La observé por el rabillo del ojo, con los dedos apretados alrededor de mis cubiertos.

—Así que —dijo por fin, volviéndose hacia Eric—, ¿ahora de repente alojas a asistentes?

Eric no me miró.

—Elena no es solo una asistente.

Bella canturreó suavemente.

—Interesante.

—Su mirada se desvió hacia mí—.

Estás llena de sorpresas esta noche…

Elena.

No respondí.

Me concentré en mi plato.

Ella tomó otro bocado, luego otro, disfrutando claramente del suspense.

—Para alguien que dice no ser del servicio —añadió Bella con ligereza—, cocinas muy bien.

Eric le lanzó una mirada de advertencia.

—Bella.

—¿Qué?

—se encogió de hombros—.

Estoy siendo sincera.

Se reclinó en la silla, estudiándome abiertamente ahora.

Me sentí expuesta, como un cuadro bajo una luz cruda.

Entonces, inesperadamente, sonrió.

—La comida está buena —dijo—.

Muy buena, de hecho.

Parpadeé.

Eso…

no era lo que esperaba.

—Gracias —dije, insegura.

No sabía si era aceptación u otra capa de su orgullo, pero lo acepté de todos modos.

Momentos después, Bella se levantó.

—Os dejaré a solas.

Ya he tenido suficiente por una noche.

Eric se levantó con ella.

—Te acompaño a la puerta.

Mientras salían del comedor, solté un aliento que no sabía que estaba conteniendo y empecé a recoger la mesa, agradecida de tener algo que hacer.

Estaba apilando platos en el fregadero de la cocina cuando Eric entró.

—¿Qué estás haciendo?

—preguntó.

—Limpiando —repliqué, simplemente.

Frunció el ceño.

—Tengo personal para eso, ¿sabes?

—Lo sé —dije, enjuagando un plato—.

Pero yo misma he desordenado la cocina al cocinar.

Y me gusta mantenerme activa.

Me ayuda a pensar.

Me observó un momento y luego dijo: —Eres diferente.

Lo miré de reojo.

—¿Eso es malo?

—No.

—Una pausa—.

No sabía que eras…

doméstica.

Reí suavemente.

—Me lo tomaré como un cumplido.

—Lo es.

—Su voz se hizo más grave—.

La comida estuvo excelente.

—Gracias —dije de nuevo, y una calidez se extendió por mi interior.

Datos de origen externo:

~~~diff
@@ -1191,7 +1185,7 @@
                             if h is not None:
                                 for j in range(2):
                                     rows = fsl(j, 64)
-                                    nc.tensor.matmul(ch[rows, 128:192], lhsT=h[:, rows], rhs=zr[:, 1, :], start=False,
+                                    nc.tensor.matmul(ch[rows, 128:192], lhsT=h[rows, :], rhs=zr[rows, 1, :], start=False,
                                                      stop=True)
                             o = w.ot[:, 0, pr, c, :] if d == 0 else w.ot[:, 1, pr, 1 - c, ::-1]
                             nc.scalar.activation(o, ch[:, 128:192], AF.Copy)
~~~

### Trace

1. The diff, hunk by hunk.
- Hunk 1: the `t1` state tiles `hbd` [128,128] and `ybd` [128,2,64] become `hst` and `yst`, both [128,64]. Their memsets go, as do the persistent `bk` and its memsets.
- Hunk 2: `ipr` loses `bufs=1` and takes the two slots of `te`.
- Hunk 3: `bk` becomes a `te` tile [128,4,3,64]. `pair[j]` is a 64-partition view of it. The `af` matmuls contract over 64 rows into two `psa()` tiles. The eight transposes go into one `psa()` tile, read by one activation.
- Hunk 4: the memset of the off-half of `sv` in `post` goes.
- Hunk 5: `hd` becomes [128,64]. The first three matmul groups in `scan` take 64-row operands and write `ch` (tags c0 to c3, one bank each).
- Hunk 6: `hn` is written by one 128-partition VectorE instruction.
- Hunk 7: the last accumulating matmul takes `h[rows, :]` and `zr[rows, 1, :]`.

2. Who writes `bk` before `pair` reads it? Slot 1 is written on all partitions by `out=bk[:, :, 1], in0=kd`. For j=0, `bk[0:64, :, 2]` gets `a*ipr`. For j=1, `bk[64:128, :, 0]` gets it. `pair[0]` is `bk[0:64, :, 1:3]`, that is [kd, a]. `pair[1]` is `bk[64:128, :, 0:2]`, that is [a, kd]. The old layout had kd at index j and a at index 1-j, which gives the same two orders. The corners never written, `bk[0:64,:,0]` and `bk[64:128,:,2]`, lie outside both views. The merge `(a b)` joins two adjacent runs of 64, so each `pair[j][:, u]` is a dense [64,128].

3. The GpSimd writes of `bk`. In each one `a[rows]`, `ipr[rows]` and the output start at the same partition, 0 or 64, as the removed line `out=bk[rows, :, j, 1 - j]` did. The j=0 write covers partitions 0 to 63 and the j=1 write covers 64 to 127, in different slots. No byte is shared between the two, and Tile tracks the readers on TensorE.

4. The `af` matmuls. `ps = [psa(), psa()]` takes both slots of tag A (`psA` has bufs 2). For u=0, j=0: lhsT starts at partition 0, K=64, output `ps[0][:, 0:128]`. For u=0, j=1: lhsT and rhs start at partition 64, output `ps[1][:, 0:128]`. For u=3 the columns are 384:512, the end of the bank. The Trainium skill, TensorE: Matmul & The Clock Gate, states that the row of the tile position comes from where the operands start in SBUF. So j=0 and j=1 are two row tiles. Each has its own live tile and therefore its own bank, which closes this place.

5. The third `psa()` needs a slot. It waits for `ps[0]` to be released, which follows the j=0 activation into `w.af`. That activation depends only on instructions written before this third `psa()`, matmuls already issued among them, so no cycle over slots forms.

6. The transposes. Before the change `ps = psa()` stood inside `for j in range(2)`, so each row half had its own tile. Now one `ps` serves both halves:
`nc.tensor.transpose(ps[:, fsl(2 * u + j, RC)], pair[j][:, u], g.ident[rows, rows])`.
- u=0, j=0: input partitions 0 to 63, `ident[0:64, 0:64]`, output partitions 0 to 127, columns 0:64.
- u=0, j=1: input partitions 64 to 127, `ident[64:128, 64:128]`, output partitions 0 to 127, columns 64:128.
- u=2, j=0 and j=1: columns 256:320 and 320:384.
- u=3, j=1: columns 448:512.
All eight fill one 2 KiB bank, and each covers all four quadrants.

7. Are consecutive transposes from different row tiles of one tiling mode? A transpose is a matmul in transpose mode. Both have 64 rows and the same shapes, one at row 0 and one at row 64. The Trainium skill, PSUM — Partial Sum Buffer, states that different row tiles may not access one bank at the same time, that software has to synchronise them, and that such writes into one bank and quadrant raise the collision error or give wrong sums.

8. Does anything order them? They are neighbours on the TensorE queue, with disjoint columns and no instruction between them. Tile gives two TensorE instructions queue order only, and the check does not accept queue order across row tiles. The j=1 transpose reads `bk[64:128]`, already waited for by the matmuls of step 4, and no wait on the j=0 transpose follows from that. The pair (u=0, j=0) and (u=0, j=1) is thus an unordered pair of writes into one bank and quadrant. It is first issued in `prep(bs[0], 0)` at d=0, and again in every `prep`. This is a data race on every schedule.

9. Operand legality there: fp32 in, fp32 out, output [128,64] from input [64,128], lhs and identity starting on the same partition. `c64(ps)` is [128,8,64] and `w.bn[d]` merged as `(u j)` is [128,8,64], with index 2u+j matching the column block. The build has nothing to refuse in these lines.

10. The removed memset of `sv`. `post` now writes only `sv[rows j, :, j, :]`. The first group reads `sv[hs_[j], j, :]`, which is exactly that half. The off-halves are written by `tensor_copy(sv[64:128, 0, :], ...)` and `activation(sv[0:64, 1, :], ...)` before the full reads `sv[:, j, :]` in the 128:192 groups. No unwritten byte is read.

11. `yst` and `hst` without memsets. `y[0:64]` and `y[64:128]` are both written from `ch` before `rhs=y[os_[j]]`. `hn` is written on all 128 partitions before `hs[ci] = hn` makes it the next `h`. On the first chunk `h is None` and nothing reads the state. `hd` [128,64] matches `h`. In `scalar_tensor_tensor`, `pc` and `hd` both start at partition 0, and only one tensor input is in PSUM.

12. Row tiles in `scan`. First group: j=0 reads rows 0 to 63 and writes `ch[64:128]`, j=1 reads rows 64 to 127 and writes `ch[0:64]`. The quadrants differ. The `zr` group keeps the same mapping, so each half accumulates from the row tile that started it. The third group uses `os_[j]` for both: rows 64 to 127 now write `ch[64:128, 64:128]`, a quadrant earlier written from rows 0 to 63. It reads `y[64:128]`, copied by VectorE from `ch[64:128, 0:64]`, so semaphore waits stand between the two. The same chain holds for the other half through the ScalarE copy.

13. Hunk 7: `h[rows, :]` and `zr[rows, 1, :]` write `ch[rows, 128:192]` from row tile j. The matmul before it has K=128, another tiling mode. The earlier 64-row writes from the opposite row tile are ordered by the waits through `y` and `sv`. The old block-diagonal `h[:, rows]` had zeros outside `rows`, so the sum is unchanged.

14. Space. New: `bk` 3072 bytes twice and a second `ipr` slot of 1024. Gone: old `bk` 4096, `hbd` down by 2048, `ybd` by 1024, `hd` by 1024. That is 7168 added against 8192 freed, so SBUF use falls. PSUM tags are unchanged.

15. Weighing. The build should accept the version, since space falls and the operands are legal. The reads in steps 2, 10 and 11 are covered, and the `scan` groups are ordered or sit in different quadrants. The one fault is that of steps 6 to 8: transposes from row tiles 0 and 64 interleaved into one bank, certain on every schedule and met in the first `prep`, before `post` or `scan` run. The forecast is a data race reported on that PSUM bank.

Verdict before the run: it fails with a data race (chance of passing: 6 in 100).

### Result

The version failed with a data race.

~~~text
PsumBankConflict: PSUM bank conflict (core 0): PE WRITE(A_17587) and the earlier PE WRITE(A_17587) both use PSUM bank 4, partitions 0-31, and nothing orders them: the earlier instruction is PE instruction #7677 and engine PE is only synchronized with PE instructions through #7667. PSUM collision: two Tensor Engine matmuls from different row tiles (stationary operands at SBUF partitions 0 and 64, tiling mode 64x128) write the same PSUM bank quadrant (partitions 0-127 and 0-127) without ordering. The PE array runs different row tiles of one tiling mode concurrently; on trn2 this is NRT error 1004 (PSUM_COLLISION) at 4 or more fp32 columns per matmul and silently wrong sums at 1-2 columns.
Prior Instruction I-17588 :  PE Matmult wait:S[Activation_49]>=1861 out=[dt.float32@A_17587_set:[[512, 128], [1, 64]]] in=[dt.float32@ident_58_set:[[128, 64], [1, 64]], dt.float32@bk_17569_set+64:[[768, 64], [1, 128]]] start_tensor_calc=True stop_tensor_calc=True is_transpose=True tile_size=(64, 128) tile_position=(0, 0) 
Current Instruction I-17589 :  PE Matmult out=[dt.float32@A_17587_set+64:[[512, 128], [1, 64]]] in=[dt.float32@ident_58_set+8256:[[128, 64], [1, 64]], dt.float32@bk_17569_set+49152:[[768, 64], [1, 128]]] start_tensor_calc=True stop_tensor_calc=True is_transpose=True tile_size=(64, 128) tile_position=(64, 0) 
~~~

Entonces, se estiró hacia atrás y cerró la puerta de la cocina en silencio.

El chasquido resonó.

Se apoyó en ella, bloqueando la salida, y clavó su mirada en la mía.

—Espero que estés preparada —dijo en voz baja.

—¿Preparada para qué?

—pregunté.

—Para esta noche.

—Sus ojos sostuvieron mi mirada—.

Tú y yo vamos a compartir habitación.

El corazón me dio un vuelco y el plato resbaló ligeramente entre mis manos.

Lo miré fijamente, conmocionada, nerviosa y con el pulso rugiendo en mis oídos.